Here's how it worked out for me. I once implemented a VM and an interpreter in C++. Then we wrote a compiler for the language. Because the VM was in C++, it was much easier for the compiler to emit C++ code interfacing with the VM than C code. And then with this auto-generated C++ code, we bumped into shared-library-related problems, and build speed problems, etc. – and we have them to this day.

But of course, YMMV. One reason to use C++ is that debuggers get increasingly better at displaying STL collections and base class object pointers (which they know to downcast to the real runtime type and show the derived class members).

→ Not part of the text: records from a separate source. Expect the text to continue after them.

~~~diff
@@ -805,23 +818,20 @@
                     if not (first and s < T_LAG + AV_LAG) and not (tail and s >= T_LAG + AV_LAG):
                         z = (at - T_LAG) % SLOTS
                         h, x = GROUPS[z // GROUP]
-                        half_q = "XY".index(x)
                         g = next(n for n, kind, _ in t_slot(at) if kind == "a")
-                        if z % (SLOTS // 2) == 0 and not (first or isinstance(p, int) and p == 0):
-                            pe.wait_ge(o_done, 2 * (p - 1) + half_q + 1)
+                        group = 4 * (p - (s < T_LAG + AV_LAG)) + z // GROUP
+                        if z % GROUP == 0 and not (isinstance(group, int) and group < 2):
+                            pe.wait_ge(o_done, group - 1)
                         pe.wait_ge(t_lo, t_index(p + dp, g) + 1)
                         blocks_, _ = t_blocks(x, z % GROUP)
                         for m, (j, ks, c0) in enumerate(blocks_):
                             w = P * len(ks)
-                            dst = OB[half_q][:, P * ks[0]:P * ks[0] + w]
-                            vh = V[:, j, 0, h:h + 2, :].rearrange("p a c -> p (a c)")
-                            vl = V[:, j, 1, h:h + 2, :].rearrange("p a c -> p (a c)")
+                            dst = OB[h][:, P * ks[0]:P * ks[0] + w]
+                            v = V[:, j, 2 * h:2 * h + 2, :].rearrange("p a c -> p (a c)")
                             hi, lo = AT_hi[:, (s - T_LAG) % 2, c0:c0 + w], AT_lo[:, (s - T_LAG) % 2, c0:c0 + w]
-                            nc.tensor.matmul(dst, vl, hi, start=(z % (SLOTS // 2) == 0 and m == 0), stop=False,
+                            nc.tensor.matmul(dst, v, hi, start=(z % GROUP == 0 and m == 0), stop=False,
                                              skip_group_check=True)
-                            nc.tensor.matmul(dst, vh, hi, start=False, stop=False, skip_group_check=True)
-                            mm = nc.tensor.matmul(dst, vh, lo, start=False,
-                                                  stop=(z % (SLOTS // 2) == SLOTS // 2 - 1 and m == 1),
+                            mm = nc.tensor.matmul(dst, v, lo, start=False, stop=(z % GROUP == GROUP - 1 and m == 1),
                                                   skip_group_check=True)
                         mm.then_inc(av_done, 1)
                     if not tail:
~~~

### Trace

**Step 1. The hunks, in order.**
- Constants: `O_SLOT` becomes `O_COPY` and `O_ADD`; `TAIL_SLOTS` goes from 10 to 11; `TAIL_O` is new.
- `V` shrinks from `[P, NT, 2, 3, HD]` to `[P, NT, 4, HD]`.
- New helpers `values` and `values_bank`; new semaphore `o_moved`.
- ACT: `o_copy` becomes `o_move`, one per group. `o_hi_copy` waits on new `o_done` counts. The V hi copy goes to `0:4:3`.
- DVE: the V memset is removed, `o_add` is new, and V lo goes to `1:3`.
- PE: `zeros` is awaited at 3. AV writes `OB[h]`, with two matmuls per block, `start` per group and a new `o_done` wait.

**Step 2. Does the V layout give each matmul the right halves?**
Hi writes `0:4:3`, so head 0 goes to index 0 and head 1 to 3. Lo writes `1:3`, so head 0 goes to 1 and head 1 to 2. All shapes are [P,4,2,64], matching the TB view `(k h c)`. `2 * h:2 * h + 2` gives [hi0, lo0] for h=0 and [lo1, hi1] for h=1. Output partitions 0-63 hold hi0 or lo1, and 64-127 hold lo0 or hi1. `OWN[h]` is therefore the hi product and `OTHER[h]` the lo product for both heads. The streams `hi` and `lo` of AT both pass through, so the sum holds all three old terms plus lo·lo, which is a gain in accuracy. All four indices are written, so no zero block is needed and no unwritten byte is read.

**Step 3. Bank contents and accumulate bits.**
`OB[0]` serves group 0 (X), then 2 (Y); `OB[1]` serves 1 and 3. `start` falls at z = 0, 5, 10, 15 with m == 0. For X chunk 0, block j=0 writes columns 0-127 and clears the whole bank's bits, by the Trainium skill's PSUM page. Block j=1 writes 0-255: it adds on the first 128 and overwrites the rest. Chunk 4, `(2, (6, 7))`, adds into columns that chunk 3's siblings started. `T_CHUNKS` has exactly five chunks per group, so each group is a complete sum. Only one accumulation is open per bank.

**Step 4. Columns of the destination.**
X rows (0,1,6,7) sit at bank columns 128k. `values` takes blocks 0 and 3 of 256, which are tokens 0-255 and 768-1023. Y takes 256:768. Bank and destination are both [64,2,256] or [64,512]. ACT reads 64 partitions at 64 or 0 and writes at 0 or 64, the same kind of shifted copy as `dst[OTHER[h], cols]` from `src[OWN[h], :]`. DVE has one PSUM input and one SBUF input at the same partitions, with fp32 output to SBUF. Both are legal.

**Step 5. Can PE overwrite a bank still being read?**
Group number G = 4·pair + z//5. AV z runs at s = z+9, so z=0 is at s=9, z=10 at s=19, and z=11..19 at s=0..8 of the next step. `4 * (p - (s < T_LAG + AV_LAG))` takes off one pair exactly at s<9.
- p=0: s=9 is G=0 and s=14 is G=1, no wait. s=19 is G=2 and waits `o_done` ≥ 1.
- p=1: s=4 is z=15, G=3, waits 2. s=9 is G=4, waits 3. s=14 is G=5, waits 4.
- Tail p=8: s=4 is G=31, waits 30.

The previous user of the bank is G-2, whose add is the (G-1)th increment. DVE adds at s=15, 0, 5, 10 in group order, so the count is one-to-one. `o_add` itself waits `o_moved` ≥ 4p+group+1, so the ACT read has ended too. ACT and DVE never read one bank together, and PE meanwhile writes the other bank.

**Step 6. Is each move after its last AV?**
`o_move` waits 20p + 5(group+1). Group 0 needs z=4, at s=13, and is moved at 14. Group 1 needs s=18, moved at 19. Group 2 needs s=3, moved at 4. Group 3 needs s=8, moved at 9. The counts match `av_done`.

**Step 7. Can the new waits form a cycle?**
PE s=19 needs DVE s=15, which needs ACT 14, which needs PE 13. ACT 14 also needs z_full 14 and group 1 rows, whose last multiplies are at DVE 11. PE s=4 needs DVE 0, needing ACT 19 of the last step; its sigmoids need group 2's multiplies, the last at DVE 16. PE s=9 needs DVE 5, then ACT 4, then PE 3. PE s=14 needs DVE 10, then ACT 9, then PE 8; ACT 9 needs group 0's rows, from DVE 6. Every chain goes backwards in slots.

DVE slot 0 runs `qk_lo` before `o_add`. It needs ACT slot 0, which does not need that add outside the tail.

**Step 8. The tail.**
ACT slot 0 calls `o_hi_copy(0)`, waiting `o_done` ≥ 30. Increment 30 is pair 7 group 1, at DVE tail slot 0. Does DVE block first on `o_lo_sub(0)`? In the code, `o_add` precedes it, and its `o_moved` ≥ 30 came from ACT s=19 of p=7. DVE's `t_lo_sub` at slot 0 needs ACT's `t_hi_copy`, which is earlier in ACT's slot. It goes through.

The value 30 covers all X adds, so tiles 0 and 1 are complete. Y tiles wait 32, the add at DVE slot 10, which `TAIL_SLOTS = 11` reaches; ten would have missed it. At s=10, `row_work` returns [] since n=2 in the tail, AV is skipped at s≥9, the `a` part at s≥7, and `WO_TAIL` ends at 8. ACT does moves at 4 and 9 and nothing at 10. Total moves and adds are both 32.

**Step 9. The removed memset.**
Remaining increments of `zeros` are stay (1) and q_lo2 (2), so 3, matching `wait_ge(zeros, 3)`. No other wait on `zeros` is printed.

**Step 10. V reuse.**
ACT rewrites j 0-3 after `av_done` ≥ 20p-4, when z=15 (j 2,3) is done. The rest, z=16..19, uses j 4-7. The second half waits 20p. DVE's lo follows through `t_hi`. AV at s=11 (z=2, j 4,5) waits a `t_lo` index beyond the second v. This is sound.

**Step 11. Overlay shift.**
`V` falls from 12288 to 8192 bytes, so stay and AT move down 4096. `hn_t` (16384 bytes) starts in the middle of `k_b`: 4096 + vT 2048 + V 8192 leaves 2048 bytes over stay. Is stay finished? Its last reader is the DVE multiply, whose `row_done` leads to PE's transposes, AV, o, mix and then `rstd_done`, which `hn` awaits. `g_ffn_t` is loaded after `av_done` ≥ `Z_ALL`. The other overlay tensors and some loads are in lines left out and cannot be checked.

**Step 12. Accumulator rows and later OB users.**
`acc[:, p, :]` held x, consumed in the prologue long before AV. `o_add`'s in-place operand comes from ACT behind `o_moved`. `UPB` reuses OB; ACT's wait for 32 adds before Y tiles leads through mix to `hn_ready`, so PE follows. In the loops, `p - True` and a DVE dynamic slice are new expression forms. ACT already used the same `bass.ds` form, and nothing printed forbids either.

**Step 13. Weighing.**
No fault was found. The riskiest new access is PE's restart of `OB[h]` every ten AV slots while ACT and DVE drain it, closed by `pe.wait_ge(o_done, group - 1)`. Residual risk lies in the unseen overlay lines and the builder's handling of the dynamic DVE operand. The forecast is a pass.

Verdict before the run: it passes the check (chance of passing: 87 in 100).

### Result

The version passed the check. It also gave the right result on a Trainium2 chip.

If your language constructs map to these C++ features, you can get better debug-time data display in a portable way.

Anything you'd like to add?

If you have experience with using C as an intermediate language, I'll gladly add your comments. I'm more experienced with some things than others in this department, and so a lot of the potential issues would likely never occur to me.

Conclusion

C is a great intermediate language, and I'd be thrilled to see more new languages compiling to C. I don't live in either Java or JavaScript these days; surely I'm not alone. A language compiling to C could be fast, portable, have nice tools and library support – and immediately usable to many in the land of C, C++ and Objective-C.